What are all the different metrics to think about when comparing the two?

Metrics to consider when comparing:

  1. I/O overhead during normal operation
  2. Storage requirements
  3. Recovery time
  4. Potential data loss
  5. Impact on system performance
  6. Scalability with system size
  7. Complexity of implementation
  8. Flexibility in handling different types of failures
  9. Ability to handle concurrent operations
  10. Consistency guarantees
  11. Adaptability to different workload patterns

Describe and explain the pros/cons/tradeoffs of coordinated, uncoordinated, communication-induced checkpointing.

Uncoordinated Checkpointing

Pros:

  • Simple implementation
  • Nodes can checkpoint independently

Cons:

  • Risk of domino effect during recovery
  • May create many useless checkpoints
  • Requires maintaining multiple checkpoints per process
  • Complex garbage collection needed
  • Potentially excessive storage requirements

Coordinated Checkpointing

Pros:

  • No domino effect
  • Only one checkpoint per process needed
  • Simple garbage collection
  • Guaranteed consistent recovery line

Cons:

  • Requires global coordination
  • May lead to unnecessary checkpoints for some processes
  • Blocking nature during coordination

Communication-Induced Checkpointing

Pros:

  • Non-blocking
  • Reduces unnecessary checkpoints
  • Ensures consistent recovery line

Cons:

  • More complex implementation
  • May still create some unnecessary checkpoints
  • Requires piggybacking checkpoint information on messages

Reason through examples of how changes in factors would impact the choice of FT technique

We mention a number of factors which influence the choice of a FT technique. Can you reason through some examples, say considering change in storage cost, or system scale, or read/write ratio of the workload, and whether or how those changes would impact the winner among any two of the techniques we discussed?

Decreasing storage costs

If storage costs decrease significantly, techniques that rely heavily on storage (like pessimistic logging or frequent checkpointing) become more attractive. This might make pessimistic logging more favorable compared to optimistic logging, as the main drawback of immediate persistent storage updates becomes less significant.

Increasing system scale

As systems grow larger, coordinated checkpointing becomes less practical due to the increasing overhead of global coordination. In this case, communication-induced checkpointing or optimistic logging might become more attractive as they do not require global coordination and can scale better with system size.

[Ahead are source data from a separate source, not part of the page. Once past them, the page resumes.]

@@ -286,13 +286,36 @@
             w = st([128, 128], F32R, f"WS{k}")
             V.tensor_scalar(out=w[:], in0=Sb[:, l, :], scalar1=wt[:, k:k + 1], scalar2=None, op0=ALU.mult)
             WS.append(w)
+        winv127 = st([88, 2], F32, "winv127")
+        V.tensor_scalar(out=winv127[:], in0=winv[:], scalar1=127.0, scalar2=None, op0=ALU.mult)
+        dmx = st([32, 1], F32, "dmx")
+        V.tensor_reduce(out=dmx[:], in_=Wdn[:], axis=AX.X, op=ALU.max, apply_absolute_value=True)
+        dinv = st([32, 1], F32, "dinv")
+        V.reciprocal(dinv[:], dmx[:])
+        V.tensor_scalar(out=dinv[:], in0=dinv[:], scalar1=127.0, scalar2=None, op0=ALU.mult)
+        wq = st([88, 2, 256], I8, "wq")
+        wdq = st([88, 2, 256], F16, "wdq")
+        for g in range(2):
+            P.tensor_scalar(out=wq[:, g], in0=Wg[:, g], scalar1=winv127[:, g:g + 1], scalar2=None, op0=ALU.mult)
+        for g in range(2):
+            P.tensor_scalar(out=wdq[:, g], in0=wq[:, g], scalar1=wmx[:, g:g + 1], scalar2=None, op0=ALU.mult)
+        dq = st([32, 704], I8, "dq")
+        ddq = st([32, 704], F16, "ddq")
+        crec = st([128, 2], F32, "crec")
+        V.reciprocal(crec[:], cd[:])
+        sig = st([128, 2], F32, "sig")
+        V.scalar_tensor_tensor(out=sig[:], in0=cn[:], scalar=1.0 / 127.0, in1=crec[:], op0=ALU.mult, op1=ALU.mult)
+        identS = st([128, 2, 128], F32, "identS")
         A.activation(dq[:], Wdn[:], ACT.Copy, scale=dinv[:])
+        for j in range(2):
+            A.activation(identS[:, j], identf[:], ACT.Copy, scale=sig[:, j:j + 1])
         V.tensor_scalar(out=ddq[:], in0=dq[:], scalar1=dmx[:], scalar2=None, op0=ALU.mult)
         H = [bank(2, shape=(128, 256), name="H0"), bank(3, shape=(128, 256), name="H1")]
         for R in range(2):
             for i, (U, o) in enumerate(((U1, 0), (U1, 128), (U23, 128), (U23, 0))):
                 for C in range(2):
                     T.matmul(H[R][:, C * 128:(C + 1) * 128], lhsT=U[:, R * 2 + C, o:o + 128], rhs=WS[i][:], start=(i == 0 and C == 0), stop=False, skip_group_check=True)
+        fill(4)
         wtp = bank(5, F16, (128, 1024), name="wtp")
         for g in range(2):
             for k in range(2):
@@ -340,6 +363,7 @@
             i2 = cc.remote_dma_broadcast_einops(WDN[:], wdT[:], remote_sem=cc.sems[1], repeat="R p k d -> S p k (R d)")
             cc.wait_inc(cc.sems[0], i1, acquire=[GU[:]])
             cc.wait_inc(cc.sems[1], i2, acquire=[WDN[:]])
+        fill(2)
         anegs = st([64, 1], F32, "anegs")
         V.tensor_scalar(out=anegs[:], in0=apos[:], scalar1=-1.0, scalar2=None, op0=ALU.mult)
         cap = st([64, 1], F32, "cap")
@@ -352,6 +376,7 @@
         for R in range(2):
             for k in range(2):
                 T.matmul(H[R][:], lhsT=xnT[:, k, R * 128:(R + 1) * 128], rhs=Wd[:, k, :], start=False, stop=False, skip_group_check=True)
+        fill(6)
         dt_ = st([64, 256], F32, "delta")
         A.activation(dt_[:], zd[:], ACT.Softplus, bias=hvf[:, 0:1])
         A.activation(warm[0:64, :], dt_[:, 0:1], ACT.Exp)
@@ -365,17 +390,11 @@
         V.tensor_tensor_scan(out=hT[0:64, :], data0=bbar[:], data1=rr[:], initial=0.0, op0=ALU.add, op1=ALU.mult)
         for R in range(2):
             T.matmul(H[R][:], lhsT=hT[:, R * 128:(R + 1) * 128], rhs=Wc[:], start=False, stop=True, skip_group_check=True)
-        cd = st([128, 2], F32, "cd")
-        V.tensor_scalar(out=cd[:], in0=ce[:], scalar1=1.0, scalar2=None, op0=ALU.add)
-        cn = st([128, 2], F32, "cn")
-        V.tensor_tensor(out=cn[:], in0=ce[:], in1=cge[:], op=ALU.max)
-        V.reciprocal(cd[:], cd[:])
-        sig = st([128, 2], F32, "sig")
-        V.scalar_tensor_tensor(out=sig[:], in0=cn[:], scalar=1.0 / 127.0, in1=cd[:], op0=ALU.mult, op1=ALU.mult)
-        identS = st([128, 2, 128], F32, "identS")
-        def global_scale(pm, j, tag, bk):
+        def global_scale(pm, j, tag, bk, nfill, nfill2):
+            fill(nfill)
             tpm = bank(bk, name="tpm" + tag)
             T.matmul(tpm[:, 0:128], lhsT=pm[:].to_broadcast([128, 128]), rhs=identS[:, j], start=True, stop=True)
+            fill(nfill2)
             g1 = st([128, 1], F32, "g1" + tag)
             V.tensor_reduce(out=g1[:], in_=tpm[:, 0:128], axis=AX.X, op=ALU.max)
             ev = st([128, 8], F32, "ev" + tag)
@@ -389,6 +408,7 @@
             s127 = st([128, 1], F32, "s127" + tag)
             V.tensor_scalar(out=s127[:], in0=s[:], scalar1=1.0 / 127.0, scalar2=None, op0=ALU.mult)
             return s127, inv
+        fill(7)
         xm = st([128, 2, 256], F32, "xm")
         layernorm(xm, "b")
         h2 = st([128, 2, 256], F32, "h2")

Changing read/write ratio of the workload

For a workload with a high read-to-write ratio, logging-based approaches might be more efficient than frequent checkpointing. This is because logging only needs to record write operations, which are less frequent in this scenario. Optimistic logging might be particularly effective here, as it allows for faster read operations without immediate persistence requirements.

Improved network speed and reliability

With faster and more reliable networks, the overhead of coordinated checkpointing decreases, potentially making it more attractive compared to uncoordinated approaches. Additionally, causality tracking in optimistic logging becomes more efficient, potentially making it a stronger competitor to pessimistic logging.

Summary

These examples illustrate how changes in system characteristics, workload patterns, and technology can influence the choice of fault tolerance technique. The optimal choice depends on a careful analysis of these factors in the specific context of the system being designed.